■ Exercise ■
Reply only with how many lines in these entries hold the string "astype".

Start of Exercise material

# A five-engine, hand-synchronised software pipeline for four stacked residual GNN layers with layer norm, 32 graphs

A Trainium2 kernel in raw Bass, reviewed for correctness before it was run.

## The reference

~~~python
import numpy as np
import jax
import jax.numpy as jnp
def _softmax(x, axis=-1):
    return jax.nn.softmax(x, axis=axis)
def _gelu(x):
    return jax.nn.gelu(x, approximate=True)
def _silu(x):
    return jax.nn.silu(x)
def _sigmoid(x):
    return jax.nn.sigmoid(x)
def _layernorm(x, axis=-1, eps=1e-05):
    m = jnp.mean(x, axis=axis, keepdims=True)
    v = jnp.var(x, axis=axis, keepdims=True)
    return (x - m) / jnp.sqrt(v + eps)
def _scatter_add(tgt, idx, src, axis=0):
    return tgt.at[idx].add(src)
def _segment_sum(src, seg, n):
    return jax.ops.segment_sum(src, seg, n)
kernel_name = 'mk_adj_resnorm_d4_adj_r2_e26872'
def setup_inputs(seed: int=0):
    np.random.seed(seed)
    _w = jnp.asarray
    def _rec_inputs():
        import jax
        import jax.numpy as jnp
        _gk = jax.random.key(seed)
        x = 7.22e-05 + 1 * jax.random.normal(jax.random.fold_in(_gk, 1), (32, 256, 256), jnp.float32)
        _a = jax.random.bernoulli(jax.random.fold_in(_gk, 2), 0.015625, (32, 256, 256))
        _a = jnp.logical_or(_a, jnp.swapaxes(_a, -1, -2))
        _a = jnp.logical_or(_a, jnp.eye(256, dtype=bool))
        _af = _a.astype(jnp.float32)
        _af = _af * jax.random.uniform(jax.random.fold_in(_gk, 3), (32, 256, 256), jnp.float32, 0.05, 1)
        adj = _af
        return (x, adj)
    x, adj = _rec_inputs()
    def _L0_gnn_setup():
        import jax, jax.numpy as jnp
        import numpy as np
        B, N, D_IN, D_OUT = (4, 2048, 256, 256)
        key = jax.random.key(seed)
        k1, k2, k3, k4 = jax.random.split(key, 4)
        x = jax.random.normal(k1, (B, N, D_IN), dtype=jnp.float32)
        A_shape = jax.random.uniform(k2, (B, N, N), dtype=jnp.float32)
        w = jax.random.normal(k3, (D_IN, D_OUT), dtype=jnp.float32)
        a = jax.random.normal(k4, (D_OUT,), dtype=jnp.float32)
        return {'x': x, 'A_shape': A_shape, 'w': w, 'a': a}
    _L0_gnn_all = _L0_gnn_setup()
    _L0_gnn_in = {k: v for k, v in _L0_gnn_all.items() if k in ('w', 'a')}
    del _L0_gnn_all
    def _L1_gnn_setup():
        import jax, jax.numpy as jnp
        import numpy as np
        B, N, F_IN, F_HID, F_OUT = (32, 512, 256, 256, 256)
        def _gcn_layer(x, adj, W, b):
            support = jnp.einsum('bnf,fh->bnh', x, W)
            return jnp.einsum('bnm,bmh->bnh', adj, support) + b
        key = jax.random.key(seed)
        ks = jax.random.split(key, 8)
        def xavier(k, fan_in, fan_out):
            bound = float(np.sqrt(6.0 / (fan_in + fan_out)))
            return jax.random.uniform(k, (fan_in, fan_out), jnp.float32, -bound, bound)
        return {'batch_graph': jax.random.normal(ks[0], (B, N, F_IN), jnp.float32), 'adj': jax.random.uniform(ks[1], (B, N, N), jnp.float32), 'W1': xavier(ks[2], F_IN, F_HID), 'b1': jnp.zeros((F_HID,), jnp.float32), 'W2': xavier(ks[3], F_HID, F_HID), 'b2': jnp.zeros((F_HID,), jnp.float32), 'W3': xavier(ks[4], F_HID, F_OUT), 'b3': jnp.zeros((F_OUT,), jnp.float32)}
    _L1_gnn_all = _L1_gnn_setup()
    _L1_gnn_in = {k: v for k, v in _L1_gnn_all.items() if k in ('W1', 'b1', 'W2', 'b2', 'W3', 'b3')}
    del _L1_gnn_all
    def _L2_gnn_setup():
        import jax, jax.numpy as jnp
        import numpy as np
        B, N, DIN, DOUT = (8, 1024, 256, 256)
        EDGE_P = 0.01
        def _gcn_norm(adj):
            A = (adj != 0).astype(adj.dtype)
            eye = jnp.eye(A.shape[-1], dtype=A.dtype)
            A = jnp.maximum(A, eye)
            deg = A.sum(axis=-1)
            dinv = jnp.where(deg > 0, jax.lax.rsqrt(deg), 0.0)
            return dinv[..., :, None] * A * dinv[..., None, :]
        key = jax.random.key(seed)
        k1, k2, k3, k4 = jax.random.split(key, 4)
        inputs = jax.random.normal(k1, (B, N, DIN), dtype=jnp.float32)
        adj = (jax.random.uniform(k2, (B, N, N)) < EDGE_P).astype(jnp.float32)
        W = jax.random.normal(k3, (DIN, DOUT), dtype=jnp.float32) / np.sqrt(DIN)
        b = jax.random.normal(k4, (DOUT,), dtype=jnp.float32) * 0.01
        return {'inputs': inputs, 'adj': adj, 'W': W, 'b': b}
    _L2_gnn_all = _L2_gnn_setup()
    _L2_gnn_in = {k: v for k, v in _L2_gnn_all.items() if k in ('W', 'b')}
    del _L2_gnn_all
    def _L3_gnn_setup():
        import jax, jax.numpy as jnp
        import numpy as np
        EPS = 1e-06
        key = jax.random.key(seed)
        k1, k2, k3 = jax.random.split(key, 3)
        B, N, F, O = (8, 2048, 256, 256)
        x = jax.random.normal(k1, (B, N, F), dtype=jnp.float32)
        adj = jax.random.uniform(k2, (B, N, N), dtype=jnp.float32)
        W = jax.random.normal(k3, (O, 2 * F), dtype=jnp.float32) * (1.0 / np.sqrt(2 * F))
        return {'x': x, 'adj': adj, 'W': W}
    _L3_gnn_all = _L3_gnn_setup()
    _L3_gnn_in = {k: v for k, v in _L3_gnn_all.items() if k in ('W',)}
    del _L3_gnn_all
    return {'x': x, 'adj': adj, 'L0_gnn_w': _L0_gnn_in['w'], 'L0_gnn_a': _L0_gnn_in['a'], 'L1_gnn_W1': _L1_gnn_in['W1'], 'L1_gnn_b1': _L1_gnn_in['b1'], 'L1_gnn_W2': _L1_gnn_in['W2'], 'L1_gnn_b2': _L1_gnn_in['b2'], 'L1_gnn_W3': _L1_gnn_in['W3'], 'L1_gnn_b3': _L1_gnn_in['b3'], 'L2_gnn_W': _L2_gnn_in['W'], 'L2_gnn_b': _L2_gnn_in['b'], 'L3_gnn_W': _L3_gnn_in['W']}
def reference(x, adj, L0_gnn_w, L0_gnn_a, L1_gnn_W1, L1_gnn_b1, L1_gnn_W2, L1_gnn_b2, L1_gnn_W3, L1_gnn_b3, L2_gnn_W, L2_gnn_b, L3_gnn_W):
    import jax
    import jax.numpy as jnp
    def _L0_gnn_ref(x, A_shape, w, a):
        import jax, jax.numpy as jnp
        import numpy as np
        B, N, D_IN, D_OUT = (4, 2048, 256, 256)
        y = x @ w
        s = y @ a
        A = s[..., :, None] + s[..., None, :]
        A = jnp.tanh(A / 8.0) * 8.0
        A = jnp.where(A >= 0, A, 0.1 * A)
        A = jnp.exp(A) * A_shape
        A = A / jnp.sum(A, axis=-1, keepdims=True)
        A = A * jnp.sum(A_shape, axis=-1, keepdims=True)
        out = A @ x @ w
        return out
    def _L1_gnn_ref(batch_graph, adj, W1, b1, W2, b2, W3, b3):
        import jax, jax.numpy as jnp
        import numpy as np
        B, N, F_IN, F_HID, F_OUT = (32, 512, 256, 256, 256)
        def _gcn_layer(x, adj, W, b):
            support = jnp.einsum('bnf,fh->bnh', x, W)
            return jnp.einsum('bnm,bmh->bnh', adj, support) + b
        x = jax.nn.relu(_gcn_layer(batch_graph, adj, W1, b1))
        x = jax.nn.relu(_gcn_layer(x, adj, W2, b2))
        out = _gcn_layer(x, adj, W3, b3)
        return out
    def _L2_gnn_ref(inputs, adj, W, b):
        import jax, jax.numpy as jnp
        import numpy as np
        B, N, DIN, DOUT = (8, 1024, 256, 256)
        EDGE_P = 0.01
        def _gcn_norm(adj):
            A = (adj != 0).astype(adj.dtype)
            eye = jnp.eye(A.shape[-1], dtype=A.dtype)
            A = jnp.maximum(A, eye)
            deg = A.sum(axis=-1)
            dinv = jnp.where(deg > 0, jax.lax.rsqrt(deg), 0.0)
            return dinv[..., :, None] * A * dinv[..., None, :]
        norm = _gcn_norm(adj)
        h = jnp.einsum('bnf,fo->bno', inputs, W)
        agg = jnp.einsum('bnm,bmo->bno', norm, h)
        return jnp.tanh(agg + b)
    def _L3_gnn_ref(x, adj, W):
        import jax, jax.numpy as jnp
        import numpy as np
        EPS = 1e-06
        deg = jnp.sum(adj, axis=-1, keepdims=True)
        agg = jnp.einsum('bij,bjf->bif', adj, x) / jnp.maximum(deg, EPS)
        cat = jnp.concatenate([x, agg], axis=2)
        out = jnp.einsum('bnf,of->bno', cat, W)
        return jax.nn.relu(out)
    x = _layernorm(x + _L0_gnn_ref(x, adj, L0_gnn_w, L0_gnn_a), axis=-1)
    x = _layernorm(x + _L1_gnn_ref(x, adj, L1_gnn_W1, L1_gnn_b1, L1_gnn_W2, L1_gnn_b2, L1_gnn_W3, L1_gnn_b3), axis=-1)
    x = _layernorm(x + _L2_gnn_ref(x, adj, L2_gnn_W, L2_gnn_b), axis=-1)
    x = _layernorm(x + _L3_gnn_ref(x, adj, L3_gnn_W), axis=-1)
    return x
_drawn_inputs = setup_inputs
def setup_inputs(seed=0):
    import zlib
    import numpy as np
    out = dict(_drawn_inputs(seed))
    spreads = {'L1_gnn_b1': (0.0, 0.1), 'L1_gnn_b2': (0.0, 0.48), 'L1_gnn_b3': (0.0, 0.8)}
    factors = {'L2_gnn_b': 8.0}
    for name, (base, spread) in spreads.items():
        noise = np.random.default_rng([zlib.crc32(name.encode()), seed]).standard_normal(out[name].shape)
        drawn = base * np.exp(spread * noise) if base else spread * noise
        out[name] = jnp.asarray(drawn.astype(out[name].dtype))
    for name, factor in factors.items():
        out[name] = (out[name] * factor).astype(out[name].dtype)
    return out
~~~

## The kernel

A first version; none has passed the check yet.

End of Exercise material

■ Written answer ■
6